Re: Not feeling real/life feels like a dream
I am going through the same thing right now. I went through a similar episode in 2004, and eventually came out of it and have lived a normal life... good jobs, got married to a great woman. My first episode in 2004, my anxiety started making me question my own existence, and I had this terrorizing thought that I was alone just floating out on the planet earth alone.. it would send me in to panic, and the panic brought me back to the thought... complete catch 22. This is because severe anxiety makes you lose perspective and context of how you fit in within the world (disassociation).
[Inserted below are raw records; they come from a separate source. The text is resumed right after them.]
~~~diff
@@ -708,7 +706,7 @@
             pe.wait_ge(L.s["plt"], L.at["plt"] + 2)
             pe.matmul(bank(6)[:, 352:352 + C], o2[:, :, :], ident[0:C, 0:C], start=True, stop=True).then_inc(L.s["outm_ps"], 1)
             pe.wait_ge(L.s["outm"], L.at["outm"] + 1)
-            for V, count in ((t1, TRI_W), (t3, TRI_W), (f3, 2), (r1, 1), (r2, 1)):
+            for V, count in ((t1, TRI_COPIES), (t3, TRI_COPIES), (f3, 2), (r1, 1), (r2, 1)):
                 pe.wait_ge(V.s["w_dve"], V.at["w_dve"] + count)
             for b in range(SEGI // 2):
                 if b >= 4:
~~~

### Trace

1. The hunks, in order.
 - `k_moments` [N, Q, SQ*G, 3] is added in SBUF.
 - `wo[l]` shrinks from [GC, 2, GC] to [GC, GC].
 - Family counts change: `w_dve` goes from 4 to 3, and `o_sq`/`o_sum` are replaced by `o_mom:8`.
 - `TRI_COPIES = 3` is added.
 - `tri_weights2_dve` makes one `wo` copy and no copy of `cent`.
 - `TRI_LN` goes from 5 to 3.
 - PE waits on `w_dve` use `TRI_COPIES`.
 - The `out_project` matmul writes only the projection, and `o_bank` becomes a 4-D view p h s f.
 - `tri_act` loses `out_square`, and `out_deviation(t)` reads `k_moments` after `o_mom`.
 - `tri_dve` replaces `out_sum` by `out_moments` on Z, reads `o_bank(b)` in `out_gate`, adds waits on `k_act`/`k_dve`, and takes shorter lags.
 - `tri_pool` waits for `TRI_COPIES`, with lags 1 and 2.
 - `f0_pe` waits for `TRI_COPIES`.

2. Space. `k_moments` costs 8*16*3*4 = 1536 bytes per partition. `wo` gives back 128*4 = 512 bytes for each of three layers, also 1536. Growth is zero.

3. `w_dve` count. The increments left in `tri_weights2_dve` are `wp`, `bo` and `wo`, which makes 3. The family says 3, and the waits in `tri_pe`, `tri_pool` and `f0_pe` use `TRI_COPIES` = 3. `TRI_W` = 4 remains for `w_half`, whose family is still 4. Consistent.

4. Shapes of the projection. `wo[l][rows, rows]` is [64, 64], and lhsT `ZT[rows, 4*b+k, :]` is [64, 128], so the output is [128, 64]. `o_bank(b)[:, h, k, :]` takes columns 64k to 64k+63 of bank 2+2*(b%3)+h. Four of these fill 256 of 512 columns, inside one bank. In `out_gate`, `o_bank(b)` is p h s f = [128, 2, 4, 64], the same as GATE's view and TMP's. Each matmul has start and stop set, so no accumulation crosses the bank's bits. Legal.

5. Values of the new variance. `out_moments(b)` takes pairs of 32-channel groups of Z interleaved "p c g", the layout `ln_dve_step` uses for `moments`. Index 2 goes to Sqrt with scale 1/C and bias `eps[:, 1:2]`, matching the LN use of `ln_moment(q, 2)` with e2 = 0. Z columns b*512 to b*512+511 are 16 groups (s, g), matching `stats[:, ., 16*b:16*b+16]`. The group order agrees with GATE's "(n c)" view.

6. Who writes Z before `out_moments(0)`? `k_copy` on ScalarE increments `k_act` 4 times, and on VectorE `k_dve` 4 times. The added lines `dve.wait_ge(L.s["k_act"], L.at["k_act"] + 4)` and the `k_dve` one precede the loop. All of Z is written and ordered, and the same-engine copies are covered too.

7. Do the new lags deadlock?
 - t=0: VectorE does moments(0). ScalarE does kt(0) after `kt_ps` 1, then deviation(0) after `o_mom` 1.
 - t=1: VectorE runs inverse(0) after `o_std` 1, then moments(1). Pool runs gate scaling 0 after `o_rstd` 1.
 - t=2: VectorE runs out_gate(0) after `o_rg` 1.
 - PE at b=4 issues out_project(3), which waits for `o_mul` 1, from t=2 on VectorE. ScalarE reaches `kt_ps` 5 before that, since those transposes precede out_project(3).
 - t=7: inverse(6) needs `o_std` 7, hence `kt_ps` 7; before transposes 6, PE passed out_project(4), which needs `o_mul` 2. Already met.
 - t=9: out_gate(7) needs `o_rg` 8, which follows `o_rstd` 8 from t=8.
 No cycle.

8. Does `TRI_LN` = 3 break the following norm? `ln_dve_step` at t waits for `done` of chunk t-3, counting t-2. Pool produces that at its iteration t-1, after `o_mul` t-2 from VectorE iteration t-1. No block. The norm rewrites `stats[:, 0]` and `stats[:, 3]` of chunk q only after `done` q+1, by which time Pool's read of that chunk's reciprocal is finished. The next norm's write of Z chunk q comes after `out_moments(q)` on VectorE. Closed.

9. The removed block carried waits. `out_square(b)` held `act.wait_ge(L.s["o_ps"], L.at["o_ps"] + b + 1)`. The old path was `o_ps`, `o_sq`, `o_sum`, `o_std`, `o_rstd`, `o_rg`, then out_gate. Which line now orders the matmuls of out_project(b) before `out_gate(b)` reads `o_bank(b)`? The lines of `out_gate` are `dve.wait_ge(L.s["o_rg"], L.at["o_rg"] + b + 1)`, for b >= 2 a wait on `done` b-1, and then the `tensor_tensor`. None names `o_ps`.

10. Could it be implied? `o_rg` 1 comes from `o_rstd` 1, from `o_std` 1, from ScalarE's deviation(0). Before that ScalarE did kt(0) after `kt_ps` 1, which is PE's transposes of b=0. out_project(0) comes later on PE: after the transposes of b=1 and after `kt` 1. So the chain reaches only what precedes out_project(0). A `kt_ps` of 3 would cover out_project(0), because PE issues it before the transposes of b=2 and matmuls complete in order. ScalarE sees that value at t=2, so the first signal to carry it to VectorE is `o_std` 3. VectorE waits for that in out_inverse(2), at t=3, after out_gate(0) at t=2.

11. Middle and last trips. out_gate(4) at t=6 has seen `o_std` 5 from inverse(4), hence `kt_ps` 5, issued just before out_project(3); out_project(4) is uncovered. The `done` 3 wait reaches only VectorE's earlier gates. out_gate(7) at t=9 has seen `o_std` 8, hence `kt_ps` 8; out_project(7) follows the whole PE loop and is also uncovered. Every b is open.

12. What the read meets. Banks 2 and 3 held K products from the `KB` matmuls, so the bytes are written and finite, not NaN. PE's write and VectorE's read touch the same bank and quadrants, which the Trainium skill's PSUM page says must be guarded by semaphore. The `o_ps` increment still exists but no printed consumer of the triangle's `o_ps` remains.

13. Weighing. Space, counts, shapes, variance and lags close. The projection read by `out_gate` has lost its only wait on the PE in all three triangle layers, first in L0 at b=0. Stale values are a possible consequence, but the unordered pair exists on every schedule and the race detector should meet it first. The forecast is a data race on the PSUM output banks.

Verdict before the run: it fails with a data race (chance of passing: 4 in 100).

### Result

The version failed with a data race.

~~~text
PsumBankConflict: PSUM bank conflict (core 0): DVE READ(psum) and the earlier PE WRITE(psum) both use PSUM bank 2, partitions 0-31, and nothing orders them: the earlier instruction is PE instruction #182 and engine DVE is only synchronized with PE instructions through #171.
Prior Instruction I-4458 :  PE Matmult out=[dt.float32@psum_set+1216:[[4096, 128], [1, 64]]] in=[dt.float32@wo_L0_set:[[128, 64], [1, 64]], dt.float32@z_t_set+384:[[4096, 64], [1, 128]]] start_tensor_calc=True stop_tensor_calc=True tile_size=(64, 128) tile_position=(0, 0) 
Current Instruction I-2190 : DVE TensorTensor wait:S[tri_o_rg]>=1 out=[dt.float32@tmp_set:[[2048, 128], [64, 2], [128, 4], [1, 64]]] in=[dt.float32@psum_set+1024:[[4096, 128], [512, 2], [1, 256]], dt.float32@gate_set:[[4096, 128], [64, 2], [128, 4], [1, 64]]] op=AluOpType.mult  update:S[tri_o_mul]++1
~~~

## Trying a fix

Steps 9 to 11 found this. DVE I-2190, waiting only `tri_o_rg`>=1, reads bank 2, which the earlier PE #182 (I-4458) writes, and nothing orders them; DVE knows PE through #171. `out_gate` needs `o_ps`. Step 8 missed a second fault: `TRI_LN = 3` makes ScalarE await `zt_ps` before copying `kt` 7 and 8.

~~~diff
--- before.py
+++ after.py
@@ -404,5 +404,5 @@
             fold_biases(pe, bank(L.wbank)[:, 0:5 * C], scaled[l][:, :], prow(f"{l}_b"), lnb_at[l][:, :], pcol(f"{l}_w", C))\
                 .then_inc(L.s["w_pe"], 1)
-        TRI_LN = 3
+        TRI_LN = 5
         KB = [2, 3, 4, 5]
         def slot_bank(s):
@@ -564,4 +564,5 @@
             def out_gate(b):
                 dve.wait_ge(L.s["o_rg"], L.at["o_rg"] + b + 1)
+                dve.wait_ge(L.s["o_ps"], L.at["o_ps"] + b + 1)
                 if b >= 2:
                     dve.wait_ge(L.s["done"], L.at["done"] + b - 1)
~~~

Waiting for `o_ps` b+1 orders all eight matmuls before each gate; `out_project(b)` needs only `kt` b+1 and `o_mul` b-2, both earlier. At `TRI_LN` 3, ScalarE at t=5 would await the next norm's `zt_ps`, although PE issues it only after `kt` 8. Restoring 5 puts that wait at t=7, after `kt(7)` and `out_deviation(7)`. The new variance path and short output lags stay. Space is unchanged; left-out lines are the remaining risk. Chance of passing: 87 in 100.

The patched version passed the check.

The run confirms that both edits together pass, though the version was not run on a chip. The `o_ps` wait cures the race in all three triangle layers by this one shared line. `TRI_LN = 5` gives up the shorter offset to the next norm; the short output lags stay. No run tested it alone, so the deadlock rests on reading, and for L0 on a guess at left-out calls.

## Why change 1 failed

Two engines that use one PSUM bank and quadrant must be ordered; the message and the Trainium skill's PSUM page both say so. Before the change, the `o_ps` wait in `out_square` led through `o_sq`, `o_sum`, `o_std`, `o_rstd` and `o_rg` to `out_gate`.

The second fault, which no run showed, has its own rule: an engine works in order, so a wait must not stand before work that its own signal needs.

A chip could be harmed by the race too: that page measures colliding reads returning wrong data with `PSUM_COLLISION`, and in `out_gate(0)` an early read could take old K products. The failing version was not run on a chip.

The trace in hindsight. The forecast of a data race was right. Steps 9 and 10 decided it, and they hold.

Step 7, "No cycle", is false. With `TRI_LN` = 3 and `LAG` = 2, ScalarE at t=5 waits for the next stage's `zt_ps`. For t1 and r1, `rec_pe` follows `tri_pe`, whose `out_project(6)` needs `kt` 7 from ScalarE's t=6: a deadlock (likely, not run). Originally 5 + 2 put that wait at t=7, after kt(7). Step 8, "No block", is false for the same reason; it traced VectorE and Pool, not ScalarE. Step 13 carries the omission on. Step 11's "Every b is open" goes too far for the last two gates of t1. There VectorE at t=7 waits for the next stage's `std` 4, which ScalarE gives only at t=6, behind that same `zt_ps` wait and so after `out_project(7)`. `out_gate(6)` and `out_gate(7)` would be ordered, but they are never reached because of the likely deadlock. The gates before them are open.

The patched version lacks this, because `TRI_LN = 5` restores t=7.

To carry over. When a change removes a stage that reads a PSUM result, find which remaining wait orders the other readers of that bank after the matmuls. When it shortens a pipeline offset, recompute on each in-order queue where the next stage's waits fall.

Its nine years later, and I'm going through it again and its pure hell... Like living in a nightmare.. It throws me back in time to 2004 when I had the same thoughts, although this time the terrorizing thought is the same as what you described regarding perspective. Its like Im seeing the world through my eyes, and I question whether anyone else sees it my way, even objects in the room. I know how absurd that is, but it FEELS real at very high levels of anxiety, but this does not mean it is real. You describe feeling divorced from your life and having no memory and I totally relate, but that has everything to do with state your brain is in. When you begin to calm down, feel inside your body again, the memories will come back and your existence won't feel so foreign. I almost describe my experience as having a bad acid trip that I can't escape, but I believe that to be a testament to the unbelievable power of our own neurochemicals and how they can work against us at times.